SAMPLESHEET="$RUN_DIR/samplesheet.csv"

mkdir -p "$RUN_DIR" "$OUTDIR" "$WORKDIR"

cat > "$SAMPLESHEET" << 'CSV'
patient,sample,status,bam,pbi
Patient_HG008,DS_MT_T,1,https://raw.githubusercontent.com/nf-core/test-datasets/pacsomatic/testdata/HG008_Downsample_MT_tumor.bam,
Patient_HG008,DS_MT_N,0,https://raw.githubusercontent.com/nf-core/test-datasets/pacsomatic/testdata/HG008_Downsample_MT_normal.bam,
CSV

module load nextflow/21.10.5
export NXF_WORK="$WORKDIR"

nextflow run nf-core/pacsomatic \
  -profile singularity,sanger \
  --input "$SAMPLESHEET" \
  --outdir "$OUTDIR" \
  --genome GRCh38 \
  -with-report "$OUTDIR/HiFi_Somatic_Nextflow_Run_Report.html" \
  -with-dag "$OUTDIR/HiFi_Somatic_Flowchart.png" \
  -resume

Submit with:

bash
bsub < submit_pacsomatic_hg008.lsf.sh

LSF examples aligned with your cluster style

The script supports your style of submission, including -P, queue switching, module load nextflow/21.10.5, -resume, and report/DAG outputs.

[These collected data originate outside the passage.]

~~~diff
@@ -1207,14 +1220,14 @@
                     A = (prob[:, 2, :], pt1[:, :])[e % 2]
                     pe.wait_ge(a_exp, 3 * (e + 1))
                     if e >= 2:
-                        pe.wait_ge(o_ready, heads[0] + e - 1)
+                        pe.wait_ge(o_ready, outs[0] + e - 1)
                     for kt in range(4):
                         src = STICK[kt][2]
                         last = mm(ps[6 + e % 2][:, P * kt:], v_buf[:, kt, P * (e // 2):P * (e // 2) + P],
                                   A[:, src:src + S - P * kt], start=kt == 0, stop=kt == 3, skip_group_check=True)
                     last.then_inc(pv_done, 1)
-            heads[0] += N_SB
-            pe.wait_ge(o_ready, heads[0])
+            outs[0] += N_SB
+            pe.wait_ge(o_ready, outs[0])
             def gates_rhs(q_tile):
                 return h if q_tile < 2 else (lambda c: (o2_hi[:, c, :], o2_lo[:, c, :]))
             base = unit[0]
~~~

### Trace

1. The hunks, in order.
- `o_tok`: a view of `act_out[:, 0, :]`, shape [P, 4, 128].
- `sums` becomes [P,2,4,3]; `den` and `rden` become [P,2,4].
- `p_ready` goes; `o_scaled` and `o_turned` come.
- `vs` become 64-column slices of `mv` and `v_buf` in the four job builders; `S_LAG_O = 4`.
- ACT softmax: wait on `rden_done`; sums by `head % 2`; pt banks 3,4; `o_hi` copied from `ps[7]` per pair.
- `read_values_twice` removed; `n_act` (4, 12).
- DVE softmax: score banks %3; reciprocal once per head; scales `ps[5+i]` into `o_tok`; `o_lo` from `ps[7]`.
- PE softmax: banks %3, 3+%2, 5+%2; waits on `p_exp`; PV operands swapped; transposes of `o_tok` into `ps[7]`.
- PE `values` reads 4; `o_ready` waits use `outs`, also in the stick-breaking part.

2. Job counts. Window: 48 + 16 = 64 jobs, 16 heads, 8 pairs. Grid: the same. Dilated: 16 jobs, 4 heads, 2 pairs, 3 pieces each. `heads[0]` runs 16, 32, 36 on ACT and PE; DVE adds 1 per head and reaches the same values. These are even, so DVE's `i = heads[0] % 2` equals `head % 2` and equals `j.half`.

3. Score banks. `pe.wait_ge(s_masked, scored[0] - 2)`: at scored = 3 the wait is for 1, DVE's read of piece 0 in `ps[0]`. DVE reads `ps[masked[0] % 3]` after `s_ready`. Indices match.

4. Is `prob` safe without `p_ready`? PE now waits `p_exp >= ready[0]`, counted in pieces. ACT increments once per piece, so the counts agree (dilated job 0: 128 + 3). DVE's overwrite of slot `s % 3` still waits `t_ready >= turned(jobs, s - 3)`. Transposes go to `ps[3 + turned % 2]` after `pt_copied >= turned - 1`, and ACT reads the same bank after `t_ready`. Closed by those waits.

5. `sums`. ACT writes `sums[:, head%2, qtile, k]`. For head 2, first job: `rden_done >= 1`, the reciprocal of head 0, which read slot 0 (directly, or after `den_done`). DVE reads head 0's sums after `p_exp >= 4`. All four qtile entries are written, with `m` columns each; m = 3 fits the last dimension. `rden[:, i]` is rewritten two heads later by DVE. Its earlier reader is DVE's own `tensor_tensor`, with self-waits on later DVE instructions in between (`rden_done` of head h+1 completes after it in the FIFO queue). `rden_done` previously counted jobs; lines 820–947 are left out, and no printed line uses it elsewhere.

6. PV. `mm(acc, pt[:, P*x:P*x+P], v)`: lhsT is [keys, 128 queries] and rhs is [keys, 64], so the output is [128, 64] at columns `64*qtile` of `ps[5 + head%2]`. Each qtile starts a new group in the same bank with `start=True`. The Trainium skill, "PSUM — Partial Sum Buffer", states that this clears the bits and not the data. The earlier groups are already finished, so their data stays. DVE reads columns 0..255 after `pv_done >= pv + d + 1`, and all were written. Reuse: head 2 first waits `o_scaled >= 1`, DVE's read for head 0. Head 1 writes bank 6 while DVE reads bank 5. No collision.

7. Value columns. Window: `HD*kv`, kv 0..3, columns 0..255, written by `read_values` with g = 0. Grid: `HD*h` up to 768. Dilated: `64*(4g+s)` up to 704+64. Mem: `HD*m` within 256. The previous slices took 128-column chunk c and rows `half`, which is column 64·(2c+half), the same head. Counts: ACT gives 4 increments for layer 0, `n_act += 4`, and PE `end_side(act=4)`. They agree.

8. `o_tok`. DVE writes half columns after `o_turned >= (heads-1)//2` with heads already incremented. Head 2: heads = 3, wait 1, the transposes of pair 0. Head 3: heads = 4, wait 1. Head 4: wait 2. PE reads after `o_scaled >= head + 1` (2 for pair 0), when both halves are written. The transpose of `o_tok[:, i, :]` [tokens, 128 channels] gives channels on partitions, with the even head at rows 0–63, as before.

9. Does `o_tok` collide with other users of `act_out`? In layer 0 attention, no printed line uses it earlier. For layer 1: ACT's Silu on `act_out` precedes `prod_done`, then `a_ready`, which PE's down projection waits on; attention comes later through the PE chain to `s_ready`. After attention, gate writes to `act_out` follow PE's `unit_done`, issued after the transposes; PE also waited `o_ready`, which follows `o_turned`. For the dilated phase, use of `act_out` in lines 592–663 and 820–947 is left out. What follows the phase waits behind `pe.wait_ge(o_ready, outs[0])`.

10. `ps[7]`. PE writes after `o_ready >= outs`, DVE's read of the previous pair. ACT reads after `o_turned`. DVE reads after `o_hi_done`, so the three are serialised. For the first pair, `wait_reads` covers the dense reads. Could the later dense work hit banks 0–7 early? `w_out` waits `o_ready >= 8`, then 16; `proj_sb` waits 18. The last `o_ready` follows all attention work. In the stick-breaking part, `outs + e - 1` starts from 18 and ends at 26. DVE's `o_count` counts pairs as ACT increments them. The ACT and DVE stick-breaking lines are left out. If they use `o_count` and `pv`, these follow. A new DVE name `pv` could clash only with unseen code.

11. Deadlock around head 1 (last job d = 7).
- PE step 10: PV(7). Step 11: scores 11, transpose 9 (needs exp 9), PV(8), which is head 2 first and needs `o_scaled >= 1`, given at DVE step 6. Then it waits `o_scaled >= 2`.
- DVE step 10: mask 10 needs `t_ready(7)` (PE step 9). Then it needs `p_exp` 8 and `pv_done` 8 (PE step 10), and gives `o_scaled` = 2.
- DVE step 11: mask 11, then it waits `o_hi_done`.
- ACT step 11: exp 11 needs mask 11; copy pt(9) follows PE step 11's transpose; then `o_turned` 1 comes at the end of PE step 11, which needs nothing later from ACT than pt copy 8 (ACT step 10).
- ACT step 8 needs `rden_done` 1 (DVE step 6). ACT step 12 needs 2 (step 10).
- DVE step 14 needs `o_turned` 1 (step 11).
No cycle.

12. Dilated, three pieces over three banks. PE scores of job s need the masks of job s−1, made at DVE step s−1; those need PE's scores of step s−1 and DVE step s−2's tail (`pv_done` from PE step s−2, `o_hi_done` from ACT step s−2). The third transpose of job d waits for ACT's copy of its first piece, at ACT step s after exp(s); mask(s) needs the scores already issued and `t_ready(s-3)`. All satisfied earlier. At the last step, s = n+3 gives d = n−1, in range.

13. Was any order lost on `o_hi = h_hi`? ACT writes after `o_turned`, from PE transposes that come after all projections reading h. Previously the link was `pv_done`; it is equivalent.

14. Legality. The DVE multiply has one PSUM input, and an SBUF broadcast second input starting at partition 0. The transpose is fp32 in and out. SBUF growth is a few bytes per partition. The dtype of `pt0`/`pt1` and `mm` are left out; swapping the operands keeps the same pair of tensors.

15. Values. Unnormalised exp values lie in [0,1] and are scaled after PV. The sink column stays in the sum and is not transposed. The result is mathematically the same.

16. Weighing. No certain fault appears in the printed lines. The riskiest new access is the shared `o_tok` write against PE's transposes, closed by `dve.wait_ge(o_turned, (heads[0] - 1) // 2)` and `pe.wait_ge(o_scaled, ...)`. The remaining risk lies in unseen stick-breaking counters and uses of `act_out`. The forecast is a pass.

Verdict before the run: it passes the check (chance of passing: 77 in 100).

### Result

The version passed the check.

Built-in defaults now match your common combo:

  • project: Somatic_singularity
  • queue: heavy_io
  • module-load: module load nextflow/21.10.5

Default LSF output naming now follows your style:

  • stdout: out%J.out
  • stderr: err%J.err

You can override with --stdout-file and --stderr-file, and optionally set --logdir to place them under a specific directory.

bash
python .github/skills/pacsomatic/scripts/run_pacsomatic.py \
  --tumor-bam /data/P1_tumor.bam \
  --normal-bam /data/P1_normal.bam \
  --patient-id P1 \
  --tumor-sample-id P1_tumor \
  --normal-sample-id P1_normal \
  --genome GRCh38 \
  --outdir /results/p1 \
  --project Somatic_test \
  --queue heavy_io \
  --memory-gb 20 \
  --job-name Somatic_test \
  --module-load "module load nextflow/21.10.5" \
  --with-report HiFi_Somatic_Nextflow_Run_Report.html \
  --with-dag HiFi_Somatic_Flowchart.png

For your Sanger configs usage, set combined profiles such as:

bash
--profile singularity,sanger

Reference: https://nf-co.re/configs/sanger/

Best practices

  • Ensure BAMs are coordinate-valid and index files are available when possible.
  • Use explicit pipeline version with --pipeline-version for reproducibility.
  • Prefer pinning --pipeline-version when using fixed test datasets to avoid schema drift across pipeline revisions.
  • Use --params-file for large parameter sets and keep script options minimal.
  • Prefer containerized profile (singularity or docker) on HPC.
  • Set NXF_OPTS memory ceiling if Nextflow launcher memory spikes.
  • nf-core/pacsomatic may require a newer Nextflow than legacy module versions; if the cluster allows, prefer a modern Nextflow release compatible with the pipeline.